Champlain, who had loaded his arquebus with four balls, brought down
at the first shot three Iroquois chiefs, two instantly killed, and
the third mortally wounded. His men did further execution. The
Iroquois, astounded at such swift death, turned and fled. In the
pursuit others were killed. Commenting on .this campaign, and a
somewhat similar one of the year following, the Abbe Faillon
observes that if Champlain, instead of siding with the Algonquins
and Hurons against the Iroquois, had declared himself the friend of
all the tribes, he would not only have done more honour to the
French name, but would have gained access for himself and for the
missionaries who were to follow him to all the Indian communities.
By the course he actually followed he inspired
the most powerful and best organized of the Indian tribes with a
hatred for the French race and for the religion they professed,
which during a long series of years wreaked itself in countless
deeds of blood, and more than once brought the colony of New France
to the verge of extinction. The massacre of Lachine (1689) was a
late harvest of the blood sown on the shores of Lake Champlain
eighty years before.
The vessels which brought out recruits brought
also the news that the exclusive privilege of trade granted to de
Monts had been cancelled, or at least had not been renewed, though
de Monts still retained his position as the king's lieutenant in
New France.
Champlain was therefore obliged to return to France in the autumn
and discuss matters. Leaving Quebec on the 5th September he reached
Honfleur on the 14th October. He saw the king, reported progress,
and showed him some of the products of the country.
De Monts renewed his efforts to be
reinstated in his privileges, but without success. In the end it was
arranged that Champlain should return to Canada, which he did,
leaving Honfleur on the 8th April 1610, and arriving at Quebec early
in May. We
pass over the second attack on the Iroquois, made in the month of
June of this year, in which Champlain was slightly wounded. It is
interesting, however, to learn that, on returning from his campaign,
he found a piece of land near his "habitation" at Quebec, which he
had brought under cultivation, yielding good crops of vegetables,
Indian corn, wheat, rye, and barley. He had been much annoyed on
reaching Quebec in the spring to find that no care had been taken of
some grape vines that he had carefully laid down the previous fall.
This was but one example of an indolent neglect only too
characteristic, unhappily, of the Quebec colonists in after years.
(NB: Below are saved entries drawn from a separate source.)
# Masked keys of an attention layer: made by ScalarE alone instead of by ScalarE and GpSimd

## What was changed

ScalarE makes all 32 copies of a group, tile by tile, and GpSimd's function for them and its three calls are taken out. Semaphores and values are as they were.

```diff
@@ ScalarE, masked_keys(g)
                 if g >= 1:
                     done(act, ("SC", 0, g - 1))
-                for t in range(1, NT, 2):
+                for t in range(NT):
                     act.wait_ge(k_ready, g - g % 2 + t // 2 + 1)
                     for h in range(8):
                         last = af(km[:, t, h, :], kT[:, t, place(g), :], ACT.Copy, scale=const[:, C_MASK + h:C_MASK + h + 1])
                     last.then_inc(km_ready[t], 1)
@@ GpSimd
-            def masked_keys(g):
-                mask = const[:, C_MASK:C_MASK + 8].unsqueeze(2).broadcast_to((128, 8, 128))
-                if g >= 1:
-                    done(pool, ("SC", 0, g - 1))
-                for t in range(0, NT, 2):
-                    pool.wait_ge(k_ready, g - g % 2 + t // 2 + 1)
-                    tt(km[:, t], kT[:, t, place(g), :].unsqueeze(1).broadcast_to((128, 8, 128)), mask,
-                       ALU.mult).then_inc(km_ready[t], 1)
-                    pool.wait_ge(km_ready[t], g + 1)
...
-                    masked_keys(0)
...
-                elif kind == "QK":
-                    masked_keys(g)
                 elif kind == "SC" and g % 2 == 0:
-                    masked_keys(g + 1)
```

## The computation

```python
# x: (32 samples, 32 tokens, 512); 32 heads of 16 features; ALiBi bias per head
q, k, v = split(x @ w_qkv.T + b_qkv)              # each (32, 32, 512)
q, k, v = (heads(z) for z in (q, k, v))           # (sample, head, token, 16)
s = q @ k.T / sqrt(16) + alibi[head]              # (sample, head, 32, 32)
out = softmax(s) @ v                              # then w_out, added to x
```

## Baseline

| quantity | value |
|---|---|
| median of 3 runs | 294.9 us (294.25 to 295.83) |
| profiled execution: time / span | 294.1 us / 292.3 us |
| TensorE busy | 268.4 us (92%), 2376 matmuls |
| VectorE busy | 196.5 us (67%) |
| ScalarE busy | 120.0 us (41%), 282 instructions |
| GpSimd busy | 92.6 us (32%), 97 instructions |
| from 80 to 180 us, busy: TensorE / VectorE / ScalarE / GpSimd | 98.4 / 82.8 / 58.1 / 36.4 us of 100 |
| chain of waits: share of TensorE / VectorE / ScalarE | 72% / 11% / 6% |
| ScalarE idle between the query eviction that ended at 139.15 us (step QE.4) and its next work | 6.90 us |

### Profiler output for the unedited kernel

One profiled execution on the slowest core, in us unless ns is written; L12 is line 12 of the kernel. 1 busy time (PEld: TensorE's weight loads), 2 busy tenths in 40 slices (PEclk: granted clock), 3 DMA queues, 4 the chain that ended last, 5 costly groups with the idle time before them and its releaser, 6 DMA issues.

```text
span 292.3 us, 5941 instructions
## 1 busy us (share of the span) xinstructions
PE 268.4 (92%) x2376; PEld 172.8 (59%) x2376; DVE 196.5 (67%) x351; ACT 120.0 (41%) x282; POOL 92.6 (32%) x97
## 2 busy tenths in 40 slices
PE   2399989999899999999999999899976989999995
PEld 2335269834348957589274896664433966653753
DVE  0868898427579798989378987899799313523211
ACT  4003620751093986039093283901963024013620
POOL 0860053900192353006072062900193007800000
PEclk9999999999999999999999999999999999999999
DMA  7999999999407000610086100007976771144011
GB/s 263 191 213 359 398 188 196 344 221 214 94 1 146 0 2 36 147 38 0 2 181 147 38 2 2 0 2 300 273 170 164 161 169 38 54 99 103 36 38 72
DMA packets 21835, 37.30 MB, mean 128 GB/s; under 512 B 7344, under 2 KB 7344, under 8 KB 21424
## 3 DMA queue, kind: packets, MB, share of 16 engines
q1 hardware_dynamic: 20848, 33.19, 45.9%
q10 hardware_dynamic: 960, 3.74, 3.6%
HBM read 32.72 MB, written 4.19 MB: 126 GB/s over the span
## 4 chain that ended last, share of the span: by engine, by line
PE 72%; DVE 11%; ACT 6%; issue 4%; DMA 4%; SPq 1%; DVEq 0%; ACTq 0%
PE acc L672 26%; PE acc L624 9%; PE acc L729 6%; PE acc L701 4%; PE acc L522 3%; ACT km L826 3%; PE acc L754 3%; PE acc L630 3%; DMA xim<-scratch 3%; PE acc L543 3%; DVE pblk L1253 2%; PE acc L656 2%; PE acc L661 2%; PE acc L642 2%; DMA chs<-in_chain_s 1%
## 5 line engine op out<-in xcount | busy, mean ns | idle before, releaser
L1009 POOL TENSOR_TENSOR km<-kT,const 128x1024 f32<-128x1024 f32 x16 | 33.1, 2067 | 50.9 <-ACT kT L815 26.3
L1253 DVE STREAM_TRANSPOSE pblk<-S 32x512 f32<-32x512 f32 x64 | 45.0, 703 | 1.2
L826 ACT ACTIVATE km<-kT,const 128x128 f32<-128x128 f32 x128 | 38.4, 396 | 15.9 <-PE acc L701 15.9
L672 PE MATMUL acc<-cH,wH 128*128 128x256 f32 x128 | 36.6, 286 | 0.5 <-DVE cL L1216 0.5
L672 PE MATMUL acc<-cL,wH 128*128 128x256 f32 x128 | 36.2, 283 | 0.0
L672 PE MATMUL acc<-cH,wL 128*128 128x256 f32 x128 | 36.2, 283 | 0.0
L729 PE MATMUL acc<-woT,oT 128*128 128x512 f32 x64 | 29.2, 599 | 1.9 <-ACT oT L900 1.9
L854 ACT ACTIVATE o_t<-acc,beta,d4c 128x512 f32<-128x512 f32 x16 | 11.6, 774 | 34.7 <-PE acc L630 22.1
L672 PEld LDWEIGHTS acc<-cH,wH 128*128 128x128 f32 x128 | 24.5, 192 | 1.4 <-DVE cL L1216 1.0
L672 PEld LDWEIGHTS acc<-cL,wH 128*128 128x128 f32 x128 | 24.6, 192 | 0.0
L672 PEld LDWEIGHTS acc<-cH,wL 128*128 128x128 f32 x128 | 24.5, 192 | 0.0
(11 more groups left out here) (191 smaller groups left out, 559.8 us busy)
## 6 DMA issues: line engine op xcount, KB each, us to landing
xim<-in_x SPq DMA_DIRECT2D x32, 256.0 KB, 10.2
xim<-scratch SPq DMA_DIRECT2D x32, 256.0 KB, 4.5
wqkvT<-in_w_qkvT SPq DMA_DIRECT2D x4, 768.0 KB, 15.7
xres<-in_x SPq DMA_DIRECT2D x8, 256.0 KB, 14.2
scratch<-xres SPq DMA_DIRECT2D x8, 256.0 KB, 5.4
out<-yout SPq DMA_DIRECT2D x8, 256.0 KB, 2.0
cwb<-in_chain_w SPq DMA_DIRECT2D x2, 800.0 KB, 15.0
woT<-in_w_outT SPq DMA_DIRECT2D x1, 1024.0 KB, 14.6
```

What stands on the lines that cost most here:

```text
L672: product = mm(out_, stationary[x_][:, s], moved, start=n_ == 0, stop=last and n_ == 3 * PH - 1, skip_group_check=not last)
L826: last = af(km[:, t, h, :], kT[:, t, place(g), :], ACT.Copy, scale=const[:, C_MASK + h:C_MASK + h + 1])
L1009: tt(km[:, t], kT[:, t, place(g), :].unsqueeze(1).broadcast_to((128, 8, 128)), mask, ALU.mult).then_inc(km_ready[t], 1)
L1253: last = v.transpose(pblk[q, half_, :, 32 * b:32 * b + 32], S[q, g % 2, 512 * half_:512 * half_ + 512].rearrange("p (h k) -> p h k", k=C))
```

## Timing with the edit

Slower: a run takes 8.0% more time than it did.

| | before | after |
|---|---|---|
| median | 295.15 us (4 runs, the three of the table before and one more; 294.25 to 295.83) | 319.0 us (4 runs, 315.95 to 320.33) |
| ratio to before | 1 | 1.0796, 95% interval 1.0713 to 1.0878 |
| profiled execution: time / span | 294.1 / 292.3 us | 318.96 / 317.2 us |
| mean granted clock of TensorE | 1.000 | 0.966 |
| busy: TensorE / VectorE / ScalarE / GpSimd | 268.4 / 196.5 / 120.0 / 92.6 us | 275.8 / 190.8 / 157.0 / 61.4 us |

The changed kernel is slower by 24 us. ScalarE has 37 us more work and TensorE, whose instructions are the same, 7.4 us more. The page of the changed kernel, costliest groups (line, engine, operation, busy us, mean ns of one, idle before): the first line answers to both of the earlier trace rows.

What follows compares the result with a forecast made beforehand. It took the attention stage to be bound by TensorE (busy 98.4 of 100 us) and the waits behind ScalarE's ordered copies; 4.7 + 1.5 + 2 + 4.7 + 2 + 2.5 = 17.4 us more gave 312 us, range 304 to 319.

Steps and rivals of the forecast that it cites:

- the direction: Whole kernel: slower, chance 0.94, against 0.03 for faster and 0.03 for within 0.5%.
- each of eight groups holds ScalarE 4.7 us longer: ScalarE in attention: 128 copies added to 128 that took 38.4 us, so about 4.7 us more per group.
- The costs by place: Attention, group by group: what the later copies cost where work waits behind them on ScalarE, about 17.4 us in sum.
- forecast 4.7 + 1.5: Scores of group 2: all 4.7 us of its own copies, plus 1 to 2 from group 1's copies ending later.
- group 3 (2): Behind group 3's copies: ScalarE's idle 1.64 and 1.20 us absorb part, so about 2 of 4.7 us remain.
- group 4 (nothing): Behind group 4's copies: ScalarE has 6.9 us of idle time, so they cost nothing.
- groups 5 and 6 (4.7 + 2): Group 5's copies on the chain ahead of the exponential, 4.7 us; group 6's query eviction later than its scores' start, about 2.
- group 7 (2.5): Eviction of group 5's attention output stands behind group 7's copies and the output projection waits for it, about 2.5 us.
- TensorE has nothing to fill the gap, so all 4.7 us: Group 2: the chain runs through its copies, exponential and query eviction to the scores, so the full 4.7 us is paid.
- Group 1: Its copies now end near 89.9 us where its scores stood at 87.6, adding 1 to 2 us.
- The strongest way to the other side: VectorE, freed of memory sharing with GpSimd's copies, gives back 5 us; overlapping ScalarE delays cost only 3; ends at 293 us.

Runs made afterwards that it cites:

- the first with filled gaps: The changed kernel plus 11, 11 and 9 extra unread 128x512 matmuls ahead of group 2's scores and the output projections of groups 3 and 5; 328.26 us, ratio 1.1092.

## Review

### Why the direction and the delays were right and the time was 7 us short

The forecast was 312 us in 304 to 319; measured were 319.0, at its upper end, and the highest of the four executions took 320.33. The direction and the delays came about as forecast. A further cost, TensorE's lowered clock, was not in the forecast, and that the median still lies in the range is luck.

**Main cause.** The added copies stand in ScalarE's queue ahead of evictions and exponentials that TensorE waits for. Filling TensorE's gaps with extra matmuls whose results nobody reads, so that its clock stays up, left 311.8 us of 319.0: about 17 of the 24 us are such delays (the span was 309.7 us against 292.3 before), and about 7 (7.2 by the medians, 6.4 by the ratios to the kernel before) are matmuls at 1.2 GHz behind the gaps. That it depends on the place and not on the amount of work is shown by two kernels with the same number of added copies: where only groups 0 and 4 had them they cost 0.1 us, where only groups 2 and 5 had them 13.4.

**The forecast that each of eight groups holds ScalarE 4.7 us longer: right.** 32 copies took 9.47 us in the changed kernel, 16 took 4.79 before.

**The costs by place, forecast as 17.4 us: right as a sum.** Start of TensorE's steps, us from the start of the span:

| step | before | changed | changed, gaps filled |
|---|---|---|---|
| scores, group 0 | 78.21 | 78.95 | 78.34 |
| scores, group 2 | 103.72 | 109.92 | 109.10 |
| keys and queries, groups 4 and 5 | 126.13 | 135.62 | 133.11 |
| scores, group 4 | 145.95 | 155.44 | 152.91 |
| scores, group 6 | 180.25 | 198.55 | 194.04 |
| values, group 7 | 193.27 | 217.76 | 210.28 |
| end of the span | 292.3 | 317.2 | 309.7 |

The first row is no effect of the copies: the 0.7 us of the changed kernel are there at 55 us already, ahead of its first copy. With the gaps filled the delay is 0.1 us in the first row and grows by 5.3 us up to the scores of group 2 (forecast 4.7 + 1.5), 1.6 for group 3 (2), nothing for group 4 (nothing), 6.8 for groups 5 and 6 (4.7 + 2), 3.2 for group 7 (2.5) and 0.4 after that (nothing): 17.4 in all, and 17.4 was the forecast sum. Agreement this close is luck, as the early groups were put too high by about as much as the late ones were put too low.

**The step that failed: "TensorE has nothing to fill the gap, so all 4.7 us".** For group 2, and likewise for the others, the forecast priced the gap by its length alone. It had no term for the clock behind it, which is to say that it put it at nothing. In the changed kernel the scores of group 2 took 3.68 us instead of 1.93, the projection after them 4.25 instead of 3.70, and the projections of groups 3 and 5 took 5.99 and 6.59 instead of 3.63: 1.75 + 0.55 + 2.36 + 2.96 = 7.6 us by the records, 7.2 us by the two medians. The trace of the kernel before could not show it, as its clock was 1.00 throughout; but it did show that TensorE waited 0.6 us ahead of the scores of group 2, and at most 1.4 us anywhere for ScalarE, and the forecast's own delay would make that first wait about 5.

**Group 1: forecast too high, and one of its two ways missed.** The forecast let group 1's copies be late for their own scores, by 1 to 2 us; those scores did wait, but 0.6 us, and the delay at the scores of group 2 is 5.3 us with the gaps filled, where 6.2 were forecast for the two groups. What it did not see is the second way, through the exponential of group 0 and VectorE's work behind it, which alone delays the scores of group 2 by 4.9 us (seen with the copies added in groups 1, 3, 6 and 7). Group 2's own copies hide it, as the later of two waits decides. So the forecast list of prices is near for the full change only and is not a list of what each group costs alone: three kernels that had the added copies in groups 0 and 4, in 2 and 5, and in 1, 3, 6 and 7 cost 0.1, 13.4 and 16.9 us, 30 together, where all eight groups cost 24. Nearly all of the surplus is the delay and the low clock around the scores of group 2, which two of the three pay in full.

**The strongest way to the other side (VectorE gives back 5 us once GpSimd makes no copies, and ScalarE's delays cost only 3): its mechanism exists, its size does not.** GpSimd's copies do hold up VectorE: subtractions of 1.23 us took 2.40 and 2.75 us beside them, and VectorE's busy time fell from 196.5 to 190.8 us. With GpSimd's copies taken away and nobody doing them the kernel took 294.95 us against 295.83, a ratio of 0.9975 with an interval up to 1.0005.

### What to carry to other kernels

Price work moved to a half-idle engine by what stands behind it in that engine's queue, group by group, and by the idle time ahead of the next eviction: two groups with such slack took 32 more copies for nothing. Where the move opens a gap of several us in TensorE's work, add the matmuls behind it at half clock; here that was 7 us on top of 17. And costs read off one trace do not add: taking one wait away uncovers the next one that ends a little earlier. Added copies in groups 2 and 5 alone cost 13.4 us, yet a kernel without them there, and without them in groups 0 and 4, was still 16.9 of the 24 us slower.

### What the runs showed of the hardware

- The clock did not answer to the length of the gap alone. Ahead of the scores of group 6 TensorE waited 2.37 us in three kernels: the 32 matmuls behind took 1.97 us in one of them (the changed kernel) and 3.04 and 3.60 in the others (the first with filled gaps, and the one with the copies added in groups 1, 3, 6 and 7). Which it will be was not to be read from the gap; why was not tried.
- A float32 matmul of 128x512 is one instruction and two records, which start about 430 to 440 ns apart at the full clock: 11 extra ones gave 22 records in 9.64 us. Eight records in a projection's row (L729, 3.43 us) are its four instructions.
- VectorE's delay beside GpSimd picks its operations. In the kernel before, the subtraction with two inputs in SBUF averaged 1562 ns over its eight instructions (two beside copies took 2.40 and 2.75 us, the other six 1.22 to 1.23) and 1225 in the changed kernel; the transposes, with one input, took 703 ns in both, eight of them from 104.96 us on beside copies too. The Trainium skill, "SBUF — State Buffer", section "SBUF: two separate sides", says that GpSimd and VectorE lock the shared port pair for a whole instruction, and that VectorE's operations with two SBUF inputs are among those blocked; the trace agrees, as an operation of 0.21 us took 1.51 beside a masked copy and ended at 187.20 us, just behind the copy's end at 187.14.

Towards the end of this summer grave news
arrived. The king, Henry IV, had fallen under the dagger of an
assassin. Champlain and Pontgrav£ both thought it desirable to
return to France without delay, as it was impossible to say how
their interests might be affected by the change of government. The
only incident of importance, so far as is known, which happened
during Champlain's stay in France on this occasion, was his marriage
to a Protestant young lady named Helen Boulle, whom, on account of
her tender years—she was only twelve years old—he left to grow up
under her father's roof, but who brought him as her dowry a much
needed subsidy of six thousand francs. Thus financially reinforced
he sailed again for Canada in the spring of 1611. He had an
appointment to keep, made the previous year, with certain Indians to
meet them at the Grand Saut (Lachine Rapids) to discuss matters of
trade and war. He arrived there on the 28th May, a few days later
than he had said, but found no Indians. Not being a man to waste
time he employed himself while waiting in
prospecting the Island of Montreal and erecting a wall, as the
commencement of a fort, almost on the very spot selected thirty-one
years afterwards by Maisonneuve for the same purpose. It has been
conjectured that, if Champlain had known all the advantages
possessed by Montreal, as compared with Quebec, before he began to
construct buildings at the latter place, Montreal would probably
have been the first capital of New France. This, however, seems
hardly probable. It was important that the capital should be a place
naturally strong in a military point of view—"natura fortis," as the
motto of the city of Quebec has it—and of comparatively easy access
from the sea; and these obvious advantages Quebec possessed in a
much higher degree than Montreal.
De Monts was at last convinced that, under
existing conditions, there was no money in the enterprise to which
he was committed. Others could engage in the fur trade as freely as
he, without having any establishments in Canada to keep up; so he
willingly resigned his empty honours as lieutenant-general, in order
to see what he could do as a private trader, or private member of a
trading company. The office of lieutenant-general passed into the
hands of a more powerful person, the Duke of Conde, who wisely made
Champlain his lieutenant, and under whose auspices a powerful
company was formed, consisting of all the traders of Rouen and St.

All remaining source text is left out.